Meanwhile, the steady drumbeat of research papers continues. A paper by economists Chris Edmond, Virgiliu Midrigan and Daniel Yi Xu built a model showing how high markups -- the difference between the price a company charges for its products and the cost it paid to create those products — can be very detrimental to consumers. Van Reenen, with co-authors Zack Cooper, Stuart Craig and Martin Gaynor, connects monopoly power to health-care prices — the authors looked at price variation in health-care markets and found that in places where hospitals have a local monopoly, prices are 12 per cent higher. Ioana Marinescu and Herbert Hovenkamp discuss the possibility of using antitrust law to prevent companies from lowering wages, rather than maintaining the current exclusive focus on consumer prices.

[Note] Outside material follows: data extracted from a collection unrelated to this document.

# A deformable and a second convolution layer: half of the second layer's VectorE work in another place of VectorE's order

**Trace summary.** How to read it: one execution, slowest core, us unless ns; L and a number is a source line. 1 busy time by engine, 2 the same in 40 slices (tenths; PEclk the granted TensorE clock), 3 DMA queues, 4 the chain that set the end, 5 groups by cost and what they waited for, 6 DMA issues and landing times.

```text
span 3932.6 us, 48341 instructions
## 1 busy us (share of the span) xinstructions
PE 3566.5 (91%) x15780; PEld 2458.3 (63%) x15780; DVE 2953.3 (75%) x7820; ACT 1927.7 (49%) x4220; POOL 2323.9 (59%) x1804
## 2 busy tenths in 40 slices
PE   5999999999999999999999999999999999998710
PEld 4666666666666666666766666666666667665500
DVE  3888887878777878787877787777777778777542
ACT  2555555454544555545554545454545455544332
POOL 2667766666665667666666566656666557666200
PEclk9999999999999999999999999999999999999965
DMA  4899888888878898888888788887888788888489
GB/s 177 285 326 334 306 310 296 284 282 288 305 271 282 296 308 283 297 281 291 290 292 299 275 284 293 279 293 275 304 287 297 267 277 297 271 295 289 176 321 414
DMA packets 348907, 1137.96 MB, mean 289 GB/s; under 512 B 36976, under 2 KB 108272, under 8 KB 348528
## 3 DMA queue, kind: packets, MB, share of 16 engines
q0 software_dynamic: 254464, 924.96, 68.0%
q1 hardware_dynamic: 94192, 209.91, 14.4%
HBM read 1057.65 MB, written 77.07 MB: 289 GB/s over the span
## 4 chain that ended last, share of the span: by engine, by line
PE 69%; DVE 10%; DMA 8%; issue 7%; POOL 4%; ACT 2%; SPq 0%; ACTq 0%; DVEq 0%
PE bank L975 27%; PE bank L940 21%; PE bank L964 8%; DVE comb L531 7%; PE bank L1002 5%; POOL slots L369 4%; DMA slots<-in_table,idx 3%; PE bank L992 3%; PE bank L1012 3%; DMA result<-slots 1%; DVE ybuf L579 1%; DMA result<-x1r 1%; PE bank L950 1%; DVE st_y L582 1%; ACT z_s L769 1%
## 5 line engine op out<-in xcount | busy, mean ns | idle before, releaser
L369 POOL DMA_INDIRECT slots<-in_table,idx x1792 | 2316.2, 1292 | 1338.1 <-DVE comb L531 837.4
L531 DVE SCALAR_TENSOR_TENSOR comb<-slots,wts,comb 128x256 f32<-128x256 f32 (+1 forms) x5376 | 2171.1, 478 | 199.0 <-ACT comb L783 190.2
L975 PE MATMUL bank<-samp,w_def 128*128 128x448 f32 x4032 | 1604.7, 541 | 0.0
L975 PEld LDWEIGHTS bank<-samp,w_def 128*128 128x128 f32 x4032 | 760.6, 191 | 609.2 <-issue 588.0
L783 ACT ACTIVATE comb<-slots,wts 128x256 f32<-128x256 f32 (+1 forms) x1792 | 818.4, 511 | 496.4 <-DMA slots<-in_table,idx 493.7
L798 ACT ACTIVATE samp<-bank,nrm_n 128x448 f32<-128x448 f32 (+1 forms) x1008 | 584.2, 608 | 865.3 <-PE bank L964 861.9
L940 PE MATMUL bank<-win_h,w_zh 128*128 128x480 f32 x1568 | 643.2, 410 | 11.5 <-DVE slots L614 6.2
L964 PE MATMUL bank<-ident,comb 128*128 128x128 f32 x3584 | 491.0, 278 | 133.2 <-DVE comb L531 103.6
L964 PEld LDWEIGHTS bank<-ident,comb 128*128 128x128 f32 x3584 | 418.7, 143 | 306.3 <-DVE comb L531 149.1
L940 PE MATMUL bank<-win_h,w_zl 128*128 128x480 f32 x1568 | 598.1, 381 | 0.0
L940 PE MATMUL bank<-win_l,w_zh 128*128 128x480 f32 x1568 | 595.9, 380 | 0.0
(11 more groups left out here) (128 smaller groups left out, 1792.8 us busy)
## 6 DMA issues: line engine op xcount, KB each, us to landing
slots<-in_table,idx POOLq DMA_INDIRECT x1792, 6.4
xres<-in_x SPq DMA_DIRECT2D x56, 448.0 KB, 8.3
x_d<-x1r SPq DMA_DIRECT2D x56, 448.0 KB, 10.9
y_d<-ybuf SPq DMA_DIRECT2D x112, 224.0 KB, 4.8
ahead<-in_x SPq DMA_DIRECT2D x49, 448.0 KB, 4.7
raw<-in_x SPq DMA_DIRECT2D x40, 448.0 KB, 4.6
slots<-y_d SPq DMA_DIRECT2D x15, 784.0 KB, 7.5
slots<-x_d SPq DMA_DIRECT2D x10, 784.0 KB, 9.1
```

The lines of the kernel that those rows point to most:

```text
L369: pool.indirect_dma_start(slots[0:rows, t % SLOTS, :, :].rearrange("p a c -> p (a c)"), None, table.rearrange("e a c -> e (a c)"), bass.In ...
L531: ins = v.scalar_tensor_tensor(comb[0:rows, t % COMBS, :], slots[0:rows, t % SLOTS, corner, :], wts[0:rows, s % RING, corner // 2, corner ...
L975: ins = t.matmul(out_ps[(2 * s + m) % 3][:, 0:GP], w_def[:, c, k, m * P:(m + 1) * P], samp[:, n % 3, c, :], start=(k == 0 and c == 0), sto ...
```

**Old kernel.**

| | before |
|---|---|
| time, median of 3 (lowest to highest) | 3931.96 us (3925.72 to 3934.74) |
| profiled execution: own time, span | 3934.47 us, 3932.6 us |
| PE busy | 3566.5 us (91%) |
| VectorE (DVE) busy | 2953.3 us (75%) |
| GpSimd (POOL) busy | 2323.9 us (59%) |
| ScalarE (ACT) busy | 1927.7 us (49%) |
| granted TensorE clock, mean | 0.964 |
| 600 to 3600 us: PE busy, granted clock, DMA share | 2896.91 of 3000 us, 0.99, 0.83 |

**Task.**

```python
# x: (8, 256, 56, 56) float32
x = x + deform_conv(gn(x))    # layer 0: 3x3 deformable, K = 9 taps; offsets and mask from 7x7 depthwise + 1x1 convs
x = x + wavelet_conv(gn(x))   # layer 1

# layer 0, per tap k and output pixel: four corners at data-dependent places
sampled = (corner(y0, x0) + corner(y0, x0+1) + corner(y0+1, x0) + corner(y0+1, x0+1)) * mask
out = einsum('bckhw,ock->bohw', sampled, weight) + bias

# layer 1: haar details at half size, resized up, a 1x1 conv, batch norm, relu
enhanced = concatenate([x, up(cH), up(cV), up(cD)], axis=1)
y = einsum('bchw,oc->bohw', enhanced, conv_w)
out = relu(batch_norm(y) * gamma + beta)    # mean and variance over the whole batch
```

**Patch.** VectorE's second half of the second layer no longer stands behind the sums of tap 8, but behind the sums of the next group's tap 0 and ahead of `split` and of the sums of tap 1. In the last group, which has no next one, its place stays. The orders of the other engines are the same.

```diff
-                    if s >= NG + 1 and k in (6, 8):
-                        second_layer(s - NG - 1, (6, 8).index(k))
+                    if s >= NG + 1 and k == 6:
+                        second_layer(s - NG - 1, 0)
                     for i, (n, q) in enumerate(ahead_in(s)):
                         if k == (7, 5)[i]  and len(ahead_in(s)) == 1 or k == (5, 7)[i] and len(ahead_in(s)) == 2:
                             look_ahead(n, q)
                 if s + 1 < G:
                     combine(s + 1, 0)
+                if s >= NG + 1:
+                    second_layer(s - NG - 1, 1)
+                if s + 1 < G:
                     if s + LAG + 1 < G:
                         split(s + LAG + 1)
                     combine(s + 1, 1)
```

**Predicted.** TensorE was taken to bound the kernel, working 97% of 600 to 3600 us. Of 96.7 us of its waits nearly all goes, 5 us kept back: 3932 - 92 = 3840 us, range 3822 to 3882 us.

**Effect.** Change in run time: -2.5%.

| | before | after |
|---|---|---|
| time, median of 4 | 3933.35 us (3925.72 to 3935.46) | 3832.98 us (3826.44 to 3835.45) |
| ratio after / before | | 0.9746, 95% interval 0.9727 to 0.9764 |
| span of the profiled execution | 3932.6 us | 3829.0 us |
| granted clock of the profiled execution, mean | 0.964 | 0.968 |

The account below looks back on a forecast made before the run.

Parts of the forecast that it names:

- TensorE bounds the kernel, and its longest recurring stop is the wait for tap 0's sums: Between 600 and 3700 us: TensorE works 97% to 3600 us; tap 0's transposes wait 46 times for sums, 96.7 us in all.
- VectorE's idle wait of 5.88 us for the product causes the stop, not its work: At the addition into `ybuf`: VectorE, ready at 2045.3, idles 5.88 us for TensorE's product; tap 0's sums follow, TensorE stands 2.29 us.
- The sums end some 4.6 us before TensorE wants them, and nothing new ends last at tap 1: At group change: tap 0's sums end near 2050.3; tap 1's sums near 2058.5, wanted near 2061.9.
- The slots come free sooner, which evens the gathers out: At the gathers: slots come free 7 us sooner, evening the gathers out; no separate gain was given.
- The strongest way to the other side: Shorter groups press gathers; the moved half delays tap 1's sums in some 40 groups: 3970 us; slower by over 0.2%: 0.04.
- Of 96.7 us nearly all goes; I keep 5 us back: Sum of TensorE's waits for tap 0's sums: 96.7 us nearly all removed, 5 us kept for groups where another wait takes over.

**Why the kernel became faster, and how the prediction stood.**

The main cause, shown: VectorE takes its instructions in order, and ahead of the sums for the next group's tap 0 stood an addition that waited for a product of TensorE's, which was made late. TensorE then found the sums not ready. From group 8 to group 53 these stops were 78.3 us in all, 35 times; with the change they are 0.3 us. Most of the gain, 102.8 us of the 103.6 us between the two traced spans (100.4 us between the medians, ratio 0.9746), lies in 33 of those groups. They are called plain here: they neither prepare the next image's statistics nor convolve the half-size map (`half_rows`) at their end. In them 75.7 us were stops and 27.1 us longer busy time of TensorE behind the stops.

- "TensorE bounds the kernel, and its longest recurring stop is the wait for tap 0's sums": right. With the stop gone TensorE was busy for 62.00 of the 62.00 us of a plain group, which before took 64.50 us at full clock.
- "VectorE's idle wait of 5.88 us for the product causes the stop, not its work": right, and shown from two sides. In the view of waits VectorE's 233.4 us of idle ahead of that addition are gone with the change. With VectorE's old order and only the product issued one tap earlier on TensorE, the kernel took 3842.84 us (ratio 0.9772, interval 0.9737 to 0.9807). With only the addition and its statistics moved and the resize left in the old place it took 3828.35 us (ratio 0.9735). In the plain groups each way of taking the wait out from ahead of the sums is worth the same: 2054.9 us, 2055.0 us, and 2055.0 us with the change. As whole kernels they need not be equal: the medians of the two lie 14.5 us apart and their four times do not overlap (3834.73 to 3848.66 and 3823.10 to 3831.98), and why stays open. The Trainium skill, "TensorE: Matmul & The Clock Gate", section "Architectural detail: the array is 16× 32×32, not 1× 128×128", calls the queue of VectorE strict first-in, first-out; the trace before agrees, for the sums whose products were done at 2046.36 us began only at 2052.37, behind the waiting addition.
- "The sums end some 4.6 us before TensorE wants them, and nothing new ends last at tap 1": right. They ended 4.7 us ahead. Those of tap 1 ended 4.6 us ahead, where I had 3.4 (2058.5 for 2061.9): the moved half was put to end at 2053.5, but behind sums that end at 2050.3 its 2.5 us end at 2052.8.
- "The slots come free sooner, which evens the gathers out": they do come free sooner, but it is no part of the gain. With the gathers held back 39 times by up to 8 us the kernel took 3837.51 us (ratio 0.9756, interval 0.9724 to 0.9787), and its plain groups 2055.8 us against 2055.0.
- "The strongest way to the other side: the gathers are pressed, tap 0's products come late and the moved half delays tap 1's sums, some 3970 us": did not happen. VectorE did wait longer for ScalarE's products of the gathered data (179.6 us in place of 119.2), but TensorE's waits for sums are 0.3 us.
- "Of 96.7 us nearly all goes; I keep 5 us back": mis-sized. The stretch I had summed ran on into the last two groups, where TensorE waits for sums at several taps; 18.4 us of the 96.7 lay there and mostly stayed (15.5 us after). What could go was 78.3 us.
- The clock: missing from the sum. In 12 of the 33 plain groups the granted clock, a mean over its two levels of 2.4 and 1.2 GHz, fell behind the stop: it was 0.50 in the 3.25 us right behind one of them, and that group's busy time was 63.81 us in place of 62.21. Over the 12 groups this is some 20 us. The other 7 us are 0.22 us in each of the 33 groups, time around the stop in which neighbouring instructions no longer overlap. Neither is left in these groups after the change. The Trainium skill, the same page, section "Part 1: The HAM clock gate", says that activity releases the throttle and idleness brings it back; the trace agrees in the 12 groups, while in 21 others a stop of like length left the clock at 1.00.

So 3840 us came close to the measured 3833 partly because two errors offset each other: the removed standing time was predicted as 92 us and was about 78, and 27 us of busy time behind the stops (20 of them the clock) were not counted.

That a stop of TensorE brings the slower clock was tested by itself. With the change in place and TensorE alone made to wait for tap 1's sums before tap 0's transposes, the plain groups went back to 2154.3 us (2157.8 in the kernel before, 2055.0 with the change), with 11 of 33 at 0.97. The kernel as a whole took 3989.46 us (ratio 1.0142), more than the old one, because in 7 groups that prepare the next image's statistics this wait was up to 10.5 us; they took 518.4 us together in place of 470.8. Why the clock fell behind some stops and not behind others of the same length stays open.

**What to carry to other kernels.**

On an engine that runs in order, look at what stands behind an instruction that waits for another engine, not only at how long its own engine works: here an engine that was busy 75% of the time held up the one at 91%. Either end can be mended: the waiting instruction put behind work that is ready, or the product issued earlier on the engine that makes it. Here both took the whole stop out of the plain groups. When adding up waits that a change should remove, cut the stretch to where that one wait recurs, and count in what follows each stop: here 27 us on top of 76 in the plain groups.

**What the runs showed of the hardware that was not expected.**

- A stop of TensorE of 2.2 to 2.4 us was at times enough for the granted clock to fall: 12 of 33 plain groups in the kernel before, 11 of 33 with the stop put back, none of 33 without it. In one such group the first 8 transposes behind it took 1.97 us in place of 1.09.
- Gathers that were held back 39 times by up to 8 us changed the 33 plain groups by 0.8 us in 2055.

It’s important to note that the economics profession isn’t in universal agreement about the issue. A team of researchers from the Economic Policy Institute has argued that rising market concentration can explain only a small part of wage stagnation. Edmond et al caution that breaking up large companies could hurt productivity, especially if the giants are more efficient. And Van Reenen argues that changes in information technology and globalisation, rather than weakened antitrust law, are the culprit behind the rise of dominant companies, by creating winner-take-all markets.
Nor are all economists joining the fight. Interestingly, those who are sounding the alarm tend to be researchers who study labour, public finance, trade and macroeconomics. Economists in industrial organisation, the field traditional focused on assessing the effects of mergers and market power, have been relatively muted -- in fact, the number of empirical studies assessing the impacts of mergers after the fact has been curiously low for a number of years. A cynical interpretation is that this may be due to industry capture; economists specialising in this area may not want to jeopardise their future ability to land lucrative pro-merger consulting gigs.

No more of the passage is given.